Since the minimum speed limit on Czech motorways is 80km/h, the current speed differential is 50 km/h, she noted. But a change of the maximum speed would increase the deferential to 70 km/h, meaning the fastest cars will be driving at nearly twice the speed as the slowest.

Aware of these criticisms, the new suggestion put forward by the five-party coalition government has watered down the 2015 proposal. A cabinet statement said the speed limit would only be increased on “new sections of motorways equipped with modern telematics”, meaning the maximum speed can be automatically lowered depending on conditions. On existing sections, it would only be applied where similar safety concerns can be addressed, such as on routes with three lanes.

According to local media reports, only a few stretches of the existing motorway network have so far been identified as suitable: the longest, between Prague's Spořilov and Mirošovice junctions, is 21km; the shortest is a 2km stretch of motorway near Brno, in the southeast. The transport ministry did not respond to questions from Euronews.

Distraction tactic?

Politics may also be at hand, some suspect. The main champions of this change are the Civic Democrats (ODS), the largest party in the five-member coalition government, said Lubomír Kopeček, a political science professor at Masaryk University.

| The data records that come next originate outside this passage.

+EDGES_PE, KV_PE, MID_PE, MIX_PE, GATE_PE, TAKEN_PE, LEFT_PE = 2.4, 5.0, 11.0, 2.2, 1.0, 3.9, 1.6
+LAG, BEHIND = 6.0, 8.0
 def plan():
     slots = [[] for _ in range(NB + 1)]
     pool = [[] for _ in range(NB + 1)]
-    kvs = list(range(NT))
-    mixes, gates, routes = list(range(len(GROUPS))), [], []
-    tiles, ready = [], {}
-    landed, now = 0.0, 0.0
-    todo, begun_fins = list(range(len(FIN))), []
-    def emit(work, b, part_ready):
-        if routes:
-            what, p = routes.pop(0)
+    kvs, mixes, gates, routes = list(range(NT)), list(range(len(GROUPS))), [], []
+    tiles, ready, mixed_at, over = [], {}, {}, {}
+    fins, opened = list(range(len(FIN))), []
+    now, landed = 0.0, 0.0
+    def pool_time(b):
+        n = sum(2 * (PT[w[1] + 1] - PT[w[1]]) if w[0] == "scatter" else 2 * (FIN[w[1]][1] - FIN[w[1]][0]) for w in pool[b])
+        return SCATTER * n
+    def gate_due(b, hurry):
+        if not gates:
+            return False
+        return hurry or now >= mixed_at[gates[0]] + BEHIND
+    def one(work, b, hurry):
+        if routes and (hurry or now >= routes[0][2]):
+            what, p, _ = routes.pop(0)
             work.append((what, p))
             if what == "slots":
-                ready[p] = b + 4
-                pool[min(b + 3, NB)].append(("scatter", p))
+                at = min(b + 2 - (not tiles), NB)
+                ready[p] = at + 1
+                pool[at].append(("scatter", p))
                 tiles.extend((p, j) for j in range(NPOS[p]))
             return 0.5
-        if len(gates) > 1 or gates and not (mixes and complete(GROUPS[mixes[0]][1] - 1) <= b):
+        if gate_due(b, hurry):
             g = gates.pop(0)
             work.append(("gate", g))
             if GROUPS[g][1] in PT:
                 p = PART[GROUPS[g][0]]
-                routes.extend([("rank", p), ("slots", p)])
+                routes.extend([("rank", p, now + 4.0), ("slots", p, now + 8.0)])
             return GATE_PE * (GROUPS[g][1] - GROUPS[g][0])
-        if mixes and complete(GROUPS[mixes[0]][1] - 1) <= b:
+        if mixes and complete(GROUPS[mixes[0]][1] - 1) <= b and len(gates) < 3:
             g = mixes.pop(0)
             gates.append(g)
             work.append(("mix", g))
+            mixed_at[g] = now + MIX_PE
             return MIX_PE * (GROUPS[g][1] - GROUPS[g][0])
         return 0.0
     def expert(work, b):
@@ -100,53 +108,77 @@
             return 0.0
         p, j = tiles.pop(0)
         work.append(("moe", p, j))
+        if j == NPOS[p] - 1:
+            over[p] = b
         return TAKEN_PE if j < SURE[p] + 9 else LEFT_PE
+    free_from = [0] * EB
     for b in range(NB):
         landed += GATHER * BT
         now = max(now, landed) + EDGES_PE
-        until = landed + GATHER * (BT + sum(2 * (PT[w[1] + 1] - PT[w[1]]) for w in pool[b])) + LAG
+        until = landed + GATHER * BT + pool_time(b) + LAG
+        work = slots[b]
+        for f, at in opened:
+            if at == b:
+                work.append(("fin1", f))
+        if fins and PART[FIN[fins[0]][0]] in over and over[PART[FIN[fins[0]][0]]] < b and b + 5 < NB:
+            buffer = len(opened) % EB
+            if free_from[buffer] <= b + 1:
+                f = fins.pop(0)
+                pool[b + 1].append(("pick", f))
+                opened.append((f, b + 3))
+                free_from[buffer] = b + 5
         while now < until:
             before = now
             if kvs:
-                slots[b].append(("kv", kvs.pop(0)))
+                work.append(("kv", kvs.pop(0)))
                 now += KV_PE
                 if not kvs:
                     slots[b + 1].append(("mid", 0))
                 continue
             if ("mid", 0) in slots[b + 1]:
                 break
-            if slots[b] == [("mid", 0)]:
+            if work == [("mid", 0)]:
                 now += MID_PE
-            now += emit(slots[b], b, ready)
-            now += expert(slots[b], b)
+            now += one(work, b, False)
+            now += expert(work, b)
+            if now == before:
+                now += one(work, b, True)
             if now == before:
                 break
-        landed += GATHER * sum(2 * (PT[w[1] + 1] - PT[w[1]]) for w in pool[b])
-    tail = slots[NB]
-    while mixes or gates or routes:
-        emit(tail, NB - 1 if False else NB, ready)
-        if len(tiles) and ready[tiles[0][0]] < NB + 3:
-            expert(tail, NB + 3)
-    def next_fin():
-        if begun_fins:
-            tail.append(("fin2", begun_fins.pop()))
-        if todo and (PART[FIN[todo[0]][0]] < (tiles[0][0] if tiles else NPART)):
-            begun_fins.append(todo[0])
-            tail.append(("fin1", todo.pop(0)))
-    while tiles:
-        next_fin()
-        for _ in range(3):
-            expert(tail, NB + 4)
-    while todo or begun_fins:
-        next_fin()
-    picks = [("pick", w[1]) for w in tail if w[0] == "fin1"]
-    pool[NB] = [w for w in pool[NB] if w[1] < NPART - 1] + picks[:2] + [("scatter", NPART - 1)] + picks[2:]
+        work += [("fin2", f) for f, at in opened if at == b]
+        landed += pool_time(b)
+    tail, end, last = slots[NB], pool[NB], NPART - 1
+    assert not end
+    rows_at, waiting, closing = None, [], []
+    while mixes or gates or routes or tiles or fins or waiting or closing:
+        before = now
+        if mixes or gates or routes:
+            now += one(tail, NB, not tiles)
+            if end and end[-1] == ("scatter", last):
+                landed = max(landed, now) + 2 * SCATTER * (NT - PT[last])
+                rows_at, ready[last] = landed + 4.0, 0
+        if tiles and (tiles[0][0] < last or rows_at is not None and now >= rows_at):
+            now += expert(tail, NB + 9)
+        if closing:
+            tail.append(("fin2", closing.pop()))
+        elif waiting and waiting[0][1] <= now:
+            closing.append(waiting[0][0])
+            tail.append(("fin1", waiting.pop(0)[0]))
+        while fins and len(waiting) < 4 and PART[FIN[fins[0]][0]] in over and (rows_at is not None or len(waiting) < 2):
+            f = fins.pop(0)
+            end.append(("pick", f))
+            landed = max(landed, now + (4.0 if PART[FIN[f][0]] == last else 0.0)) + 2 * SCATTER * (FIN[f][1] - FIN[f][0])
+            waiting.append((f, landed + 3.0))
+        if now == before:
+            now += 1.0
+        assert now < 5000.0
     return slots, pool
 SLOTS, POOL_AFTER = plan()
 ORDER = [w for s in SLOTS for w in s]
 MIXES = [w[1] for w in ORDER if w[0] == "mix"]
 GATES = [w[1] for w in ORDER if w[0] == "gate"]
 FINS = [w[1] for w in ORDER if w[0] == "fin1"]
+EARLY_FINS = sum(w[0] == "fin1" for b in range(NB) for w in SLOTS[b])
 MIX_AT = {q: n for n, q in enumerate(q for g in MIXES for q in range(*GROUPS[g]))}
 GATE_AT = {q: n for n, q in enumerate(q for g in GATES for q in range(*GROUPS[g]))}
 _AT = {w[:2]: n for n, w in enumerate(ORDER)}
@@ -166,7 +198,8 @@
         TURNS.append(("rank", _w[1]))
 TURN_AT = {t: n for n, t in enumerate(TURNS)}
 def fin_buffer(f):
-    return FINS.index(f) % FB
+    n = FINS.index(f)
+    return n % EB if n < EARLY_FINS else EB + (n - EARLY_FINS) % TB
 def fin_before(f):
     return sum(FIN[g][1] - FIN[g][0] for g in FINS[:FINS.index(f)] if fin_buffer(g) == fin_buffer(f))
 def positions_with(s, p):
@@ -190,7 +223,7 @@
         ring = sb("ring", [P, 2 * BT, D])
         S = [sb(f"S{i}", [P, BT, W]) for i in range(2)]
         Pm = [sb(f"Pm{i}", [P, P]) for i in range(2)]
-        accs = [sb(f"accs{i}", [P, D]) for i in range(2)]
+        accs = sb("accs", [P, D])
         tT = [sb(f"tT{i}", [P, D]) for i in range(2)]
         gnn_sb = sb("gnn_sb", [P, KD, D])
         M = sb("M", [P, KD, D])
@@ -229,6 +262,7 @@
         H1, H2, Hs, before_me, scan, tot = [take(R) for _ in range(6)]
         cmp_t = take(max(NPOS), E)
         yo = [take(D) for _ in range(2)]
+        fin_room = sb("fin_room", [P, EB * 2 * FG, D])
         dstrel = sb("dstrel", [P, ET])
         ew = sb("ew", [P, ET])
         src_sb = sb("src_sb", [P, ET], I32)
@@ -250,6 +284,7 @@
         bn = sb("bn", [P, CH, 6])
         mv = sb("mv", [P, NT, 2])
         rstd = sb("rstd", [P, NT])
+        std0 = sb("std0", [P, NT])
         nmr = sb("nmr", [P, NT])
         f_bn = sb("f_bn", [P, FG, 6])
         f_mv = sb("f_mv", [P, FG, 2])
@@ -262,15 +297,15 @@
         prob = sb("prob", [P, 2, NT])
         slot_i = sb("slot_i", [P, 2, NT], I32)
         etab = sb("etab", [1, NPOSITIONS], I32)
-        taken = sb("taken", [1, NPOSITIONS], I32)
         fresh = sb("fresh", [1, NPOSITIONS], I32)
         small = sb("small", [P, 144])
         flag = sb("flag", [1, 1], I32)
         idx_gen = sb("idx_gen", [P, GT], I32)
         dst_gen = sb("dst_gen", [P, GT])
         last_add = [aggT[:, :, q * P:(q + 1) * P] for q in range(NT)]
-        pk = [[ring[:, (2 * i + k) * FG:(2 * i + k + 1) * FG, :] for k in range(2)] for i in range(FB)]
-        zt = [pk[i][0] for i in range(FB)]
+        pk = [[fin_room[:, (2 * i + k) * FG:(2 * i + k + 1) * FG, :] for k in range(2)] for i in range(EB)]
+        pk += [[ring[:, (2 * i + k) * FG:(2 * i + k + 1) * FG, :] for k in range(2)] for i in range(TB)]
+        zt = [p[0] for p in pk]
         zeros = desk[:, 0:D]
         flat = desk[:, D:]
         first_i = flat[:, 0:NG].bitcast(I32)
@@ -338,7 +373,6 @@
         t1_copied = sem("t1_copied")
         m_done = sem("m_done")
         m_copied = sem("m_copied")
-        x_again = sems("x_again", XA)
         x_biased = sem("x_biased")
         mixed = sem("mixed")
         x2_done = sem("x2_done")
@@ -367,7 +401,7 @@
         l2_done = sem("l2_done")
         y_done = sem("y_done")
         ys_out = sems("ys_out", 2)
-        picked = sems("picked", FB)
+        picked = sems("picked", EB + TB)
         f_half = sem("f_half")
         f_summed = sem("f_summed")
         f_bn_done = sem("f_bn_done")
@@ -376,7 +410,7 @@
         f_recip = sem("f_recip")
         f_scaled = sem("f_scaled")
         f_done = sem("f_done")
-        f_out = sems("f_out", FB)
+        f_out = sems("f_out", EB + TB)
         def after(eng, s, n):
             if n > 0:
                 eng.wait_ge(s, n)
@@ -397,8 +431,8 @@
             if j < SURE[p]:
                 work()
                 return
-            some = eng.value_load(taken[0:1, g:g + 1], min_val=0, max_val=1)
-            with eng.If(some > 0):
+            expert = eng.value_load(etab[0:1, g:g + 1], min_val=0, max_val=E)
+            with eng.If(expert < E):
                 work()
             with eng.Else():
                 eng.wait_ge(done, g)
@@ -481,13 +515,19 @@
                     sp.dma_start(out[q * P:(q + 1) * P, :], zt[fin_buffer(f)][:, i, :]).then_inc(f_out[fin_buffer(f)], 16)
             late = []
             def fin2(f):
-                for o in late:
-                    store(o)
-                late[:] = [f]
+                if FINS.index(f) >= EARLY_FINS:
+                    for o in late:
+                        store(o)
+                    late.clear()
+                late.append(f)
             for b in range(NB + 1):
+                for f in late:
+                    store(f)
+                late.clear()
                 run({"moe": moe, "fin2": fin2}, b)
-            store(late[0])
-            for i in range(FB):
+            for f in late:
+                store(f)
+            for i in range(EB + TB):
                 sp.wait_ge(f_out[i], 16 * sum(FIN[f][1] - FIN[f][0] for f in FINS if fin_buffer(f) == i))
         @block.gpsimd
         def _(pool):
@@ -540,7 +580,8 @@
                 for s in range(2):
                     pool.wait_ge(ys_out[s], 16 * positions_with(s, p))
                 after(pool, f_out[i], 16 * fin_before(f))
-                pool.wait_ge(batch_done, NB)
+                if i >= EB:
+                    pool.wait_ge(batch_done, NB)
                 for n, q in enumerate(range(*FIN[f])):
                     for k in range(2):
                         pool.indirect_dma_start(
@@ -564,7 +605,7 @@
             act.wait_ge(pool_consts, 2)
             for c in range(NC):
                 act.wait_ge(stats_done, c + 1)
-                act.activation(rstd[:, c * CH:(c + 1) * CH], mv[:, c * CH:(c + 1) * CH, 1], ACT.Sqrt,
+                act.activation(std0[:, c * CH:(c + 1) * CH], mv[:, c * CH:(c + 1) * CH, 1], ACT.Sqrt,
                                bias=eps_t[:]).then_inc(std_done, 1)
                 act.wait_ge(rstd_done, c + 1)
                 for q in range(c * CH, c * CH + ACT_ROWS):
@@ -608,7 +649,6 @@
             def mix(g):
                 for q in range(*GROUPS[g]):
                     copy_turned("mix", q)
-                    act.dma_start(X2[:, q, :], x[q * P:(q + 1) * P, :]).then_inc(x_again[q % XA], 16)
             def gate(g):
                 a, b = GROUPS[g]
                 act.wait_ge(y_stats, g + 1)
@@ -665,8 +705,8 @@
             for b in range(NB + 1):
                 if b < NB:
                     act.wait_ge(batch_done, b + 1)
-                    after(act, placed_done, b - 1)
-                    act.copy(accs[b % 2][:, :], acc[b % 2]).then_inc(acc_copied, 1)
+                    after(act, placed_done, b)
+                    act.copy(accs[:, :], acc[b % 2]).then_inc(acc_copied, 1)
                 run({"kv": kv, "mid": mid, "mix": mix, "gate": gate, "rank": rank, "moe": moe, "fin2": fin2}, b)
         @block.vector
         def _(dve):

Many of its voters are middle-aged entrepreneurs and traders for whom a speed-limit increase would be popular, he added.

Later this year, Czech political parties and alliances will compete in tight municipal elections where issues like road construction and transport tend to dominate.

Some in the Czech press have also intimated all this may simply be an exercise in political distraction. The transport ministry has recently made a series of unpopular announcements, including a reduction in fare discounts on trains and buses for students, seniors and the disabled from April, a policy in keeping with the new government’s promise to cut state debt and expenditure. Naturally, the issue of fare reductions was pushed out of the headlines by the speed-limit debate.

Kopeček, the political scientist, reckons there is a good chance of it passing parliament. Criticism is likely to come from ANO, the largest opposition party, whose voter base is typically older people more cautious about speeding, he said. But the coalition government controls an eight-seat majority in parliament, so the amendment would pass unless there is major dissent in the coalition ranks.

President Zeman, who in 2015 vowed never to enact the change into law, will be out of office after the presidential election next January.

Kupka, the transport minister, has suggested he will send this proposed amendment to the Chamber of Deputies for debate either this year or in early 2023.